- Education: Howard University Columbia University
- Occupation: Architect
- Practice: Roberta Washington Architects

= Roberta Washington =

American architect

Roberta Washington , , is an American architect. She founded the firm Roberta Washington Architects in 1983, which, at the time, was one of very few architecture firms in the United States led by an African-American woman. She was a Commissioner of the New York City Landmarks Preservation Commission from 2007 to 2015. She is a past President of the National Organization of Minority Architects (1997) and is a Director and Treasurer of the National Organization of Minority Architects (NOMA) Foundation. She has been a Fellow of the American Institute of Architects since 2006.

==Early life and education==
Washington received her Bachelor of Architecture degree in 1970 from Howard University. She completed a Master of Architecture degree at Columbia University in 1971. She received a full scholarship from Columbia University along with 25 other African-American students as a response to its campus riots in 1968. After earning her master's degree, she spent four years working on hospital and housing projects in Mozambique.

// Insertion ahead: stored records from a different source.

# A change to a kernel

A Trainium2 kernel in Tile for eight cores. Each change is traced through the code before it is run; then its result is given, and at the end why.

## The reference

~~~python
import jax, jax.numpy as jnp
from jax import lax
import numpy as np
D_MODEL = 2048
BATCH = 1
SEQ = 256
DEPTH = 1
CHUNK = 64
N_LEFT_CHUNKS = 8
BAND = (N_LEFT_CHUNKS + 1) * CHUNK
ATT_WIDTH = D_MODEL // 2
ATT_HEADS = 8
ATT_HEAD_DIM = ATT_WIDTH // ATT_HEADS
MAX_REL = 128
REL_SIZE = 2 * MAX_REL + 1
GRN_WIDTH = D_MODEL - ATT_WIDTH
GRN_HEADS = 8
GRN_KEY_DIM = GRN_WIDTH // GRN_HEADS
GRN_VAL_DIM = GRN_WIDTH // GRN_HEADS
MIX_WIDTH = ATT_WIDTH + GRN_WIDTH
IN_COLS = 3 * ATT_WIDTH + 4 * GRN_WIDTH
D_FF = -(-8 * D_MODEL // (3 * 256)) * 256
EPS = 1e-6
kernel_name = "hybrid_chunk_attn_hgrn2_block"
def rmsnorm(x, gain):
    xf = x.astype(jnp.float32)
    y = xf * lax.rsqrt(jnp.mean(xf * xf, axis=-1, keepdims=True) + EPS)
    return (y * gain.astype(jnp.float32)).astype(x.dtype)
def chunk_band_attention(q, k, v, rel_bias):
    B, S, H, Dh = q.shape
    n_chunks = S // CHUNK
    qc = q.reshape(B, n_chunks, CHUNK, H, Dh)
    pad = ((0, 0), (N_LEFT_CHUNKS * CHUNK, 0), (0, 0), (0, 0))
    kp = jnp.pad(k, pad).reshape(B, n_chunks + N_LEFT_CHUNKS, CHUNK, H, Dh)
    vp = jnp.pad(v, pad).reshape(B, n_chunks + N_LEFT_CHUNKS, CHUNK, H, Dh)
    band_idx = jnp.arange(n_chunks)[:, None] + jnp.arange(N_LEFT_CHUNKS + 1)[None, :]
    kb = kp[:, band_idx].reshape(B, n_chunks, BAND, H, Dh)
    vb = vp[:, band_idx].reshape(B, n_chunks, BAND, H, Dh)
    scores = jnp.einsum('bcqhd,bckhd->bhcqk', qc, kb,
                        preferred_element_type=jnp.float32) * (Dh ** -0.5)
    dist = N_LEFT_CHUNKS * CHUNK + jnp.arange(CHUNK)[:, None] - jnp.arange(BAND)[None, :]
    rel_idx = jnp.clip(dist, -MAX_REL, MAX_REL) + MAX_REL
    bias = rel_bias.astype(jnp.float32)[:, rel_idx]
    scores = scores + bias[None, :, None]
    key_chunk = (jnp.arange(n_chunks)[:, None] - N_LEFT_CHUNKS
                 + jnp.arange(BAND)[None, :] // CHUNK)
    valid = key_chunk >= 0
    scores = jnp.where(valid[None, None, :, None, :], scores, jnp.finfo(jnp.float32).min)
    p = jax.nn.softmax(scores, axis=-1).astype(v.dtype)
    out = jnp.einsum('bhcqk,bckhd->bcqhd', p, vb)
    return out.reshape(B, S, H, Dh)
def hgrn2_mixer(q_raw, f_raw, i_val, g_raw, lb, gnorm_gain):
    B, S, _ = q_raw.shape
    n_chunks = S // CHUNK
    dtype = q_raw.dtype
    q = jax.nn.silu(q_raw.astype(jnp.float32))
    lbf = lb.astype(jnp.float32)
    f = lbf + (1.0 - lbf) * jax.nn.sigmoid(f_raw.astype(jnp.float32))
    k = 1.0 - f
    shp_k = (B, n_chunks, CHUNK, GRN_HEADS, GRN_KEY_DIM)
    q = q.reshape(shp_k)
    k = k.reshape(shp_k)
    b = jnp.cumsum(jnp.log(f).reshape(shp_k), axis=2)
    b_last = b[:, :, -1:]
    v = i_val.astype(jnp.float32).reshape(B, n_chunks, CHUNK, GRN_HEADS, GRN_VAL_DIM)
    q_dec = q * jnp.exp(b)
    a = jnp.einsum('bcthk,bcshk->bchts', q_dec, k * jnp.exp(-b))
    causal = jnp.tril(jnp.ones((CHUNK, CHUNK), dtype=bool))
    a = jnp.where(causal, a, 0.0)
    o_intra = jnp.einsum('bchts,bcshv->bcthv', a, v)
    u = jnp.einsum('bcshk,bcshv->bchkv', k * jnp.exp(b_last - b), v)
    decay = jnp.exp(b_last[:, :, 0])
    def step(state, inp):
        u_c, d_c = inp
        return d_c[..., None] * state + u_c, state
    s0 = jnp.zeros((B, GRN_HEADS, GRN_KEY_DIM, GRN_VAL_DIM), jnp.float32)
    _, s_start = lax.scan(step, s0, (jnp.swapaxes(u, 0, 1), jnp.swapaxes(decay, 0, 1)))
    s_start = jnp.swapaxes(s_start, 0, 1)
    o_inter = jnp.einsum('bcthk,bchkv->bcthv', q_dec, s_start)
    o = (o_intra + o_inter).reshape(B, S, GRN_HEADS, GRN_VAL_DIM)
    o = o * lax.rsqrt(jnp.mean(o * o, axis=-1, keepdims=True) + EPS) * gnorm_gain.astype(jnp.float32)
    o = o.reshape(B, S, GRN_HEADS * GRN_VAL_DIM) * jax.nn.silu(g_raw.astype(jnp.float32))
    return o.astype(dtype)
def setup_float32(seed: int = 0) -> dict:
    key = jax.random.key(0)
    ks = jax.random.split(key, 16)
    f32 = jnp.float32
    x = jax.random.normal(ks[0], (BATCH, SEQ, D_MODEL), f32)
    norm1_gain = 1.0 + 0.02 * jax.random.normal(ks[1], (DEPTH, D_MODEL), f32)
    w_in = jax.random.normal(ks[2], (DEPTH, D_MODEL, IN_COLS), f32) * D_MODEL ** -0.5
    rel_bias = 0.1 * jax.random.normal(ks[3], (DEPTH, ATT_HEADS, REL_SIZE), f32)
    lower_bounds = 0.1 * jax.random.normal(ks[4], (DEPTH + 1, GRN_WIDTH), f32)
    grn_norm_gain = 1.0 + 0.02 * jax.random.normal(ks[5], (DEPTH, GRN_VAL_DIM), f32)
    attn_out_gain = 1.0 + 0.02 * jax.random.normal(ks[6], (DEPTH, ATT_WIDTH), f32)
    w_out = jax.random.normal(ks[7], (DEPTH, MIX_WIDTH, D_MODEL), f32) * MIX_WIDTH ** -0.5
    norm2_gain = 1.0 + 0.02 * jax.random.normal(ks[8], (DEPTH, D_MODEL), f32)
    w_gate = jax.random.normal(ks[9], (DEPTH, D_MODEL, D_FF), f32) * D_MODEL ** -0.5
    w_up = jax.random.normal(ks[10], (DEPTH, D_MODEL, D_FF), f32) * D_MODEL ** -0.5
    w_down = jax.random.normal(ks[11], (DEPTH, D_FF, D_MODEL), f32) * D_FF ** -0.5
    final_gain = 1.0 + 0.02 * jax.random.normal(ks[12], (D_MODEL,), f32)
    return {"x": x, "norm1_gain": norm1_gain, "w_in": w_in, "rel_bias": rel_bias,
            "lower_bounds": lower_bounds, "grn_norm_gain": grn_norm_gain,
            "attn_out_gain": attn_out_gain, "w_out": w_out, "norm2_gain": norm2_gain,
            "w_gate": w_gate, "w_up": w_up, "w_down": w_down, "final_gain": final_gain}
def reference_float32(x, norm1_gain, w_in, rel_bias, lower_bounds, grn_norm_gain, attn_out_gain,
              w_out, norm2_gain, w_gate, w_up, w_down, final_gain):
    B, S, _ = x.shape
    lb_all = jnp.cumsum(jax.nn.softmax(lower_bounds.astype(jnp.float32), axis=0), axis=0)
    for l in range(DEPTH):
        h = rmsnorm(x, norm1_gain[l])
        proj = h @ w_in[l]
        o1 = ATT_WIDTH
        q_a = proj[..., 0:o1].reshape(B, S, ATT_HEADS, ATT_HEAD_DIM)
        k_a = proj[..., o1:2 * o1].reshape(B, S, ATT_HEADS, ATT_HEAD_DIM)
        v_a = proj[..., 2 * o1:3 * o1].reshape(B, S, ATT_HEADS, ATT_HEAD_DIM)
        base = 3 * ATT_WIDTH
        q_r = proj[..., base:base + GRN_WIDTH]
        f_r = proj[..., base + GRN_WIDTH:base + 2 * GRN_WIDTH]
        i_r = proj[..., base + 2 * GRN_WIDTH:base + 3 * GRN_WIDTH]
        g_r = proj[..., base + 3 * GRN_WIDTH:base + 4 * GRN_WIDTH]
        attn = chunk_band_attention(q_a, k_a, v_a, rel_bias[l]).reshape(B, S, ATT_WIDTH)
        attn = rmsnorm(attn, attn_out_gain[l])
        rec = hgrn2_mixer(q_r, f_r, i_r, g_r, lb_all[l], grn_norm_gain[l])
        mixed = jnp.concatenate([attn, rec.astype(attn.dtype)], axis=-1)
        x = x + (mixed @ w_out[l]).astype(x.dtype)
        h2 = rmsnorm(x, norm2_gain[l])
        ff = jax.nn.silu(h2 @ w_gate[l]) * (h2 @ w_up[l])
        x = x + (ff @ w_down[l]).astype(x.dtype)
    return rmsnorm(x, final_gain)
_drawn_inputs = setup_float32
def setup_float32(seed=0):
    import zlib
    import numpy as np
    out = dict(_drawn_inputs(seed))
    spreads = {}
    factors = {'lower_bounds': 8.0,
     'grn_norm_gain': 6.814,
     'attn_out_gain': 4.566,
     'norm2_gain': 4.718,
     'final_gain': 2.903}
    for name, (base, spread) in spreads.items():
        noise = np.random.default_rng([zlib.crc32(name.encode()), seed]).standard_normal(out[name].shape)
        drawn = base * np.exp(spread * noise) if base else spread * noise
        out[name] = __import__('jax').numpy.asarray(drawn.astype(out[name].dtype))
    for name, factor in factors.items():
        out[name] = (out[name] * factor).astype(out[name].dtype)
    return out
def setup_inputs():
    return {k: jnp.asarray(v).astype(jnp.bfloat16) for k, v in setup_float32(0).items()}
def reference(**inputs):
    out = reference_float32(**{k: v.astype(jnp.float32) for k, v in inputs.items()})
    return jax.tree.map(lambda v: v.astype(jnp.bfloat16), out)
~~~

During her education, she was active in organizations including the Women's Caucus at the American Institute of Architects and Alliance of Women in Architecture. Forming bonds with fellow architects helped inspire Washington to work to ensure legacies of Blacks and women aren't lost. She has been researching and writing about architects Beverly Loraine Green and Georgia Louise Harris Brown since 1997.

Washington was elected to the board of directors of the Society of Architectural Historians in 2021. She is a member of the Board of Directors of Save Harlem Now. She served on Community Board 10 in Central Harlem where she was chair of the Housing Committee and co-chair of the Land Use Committee.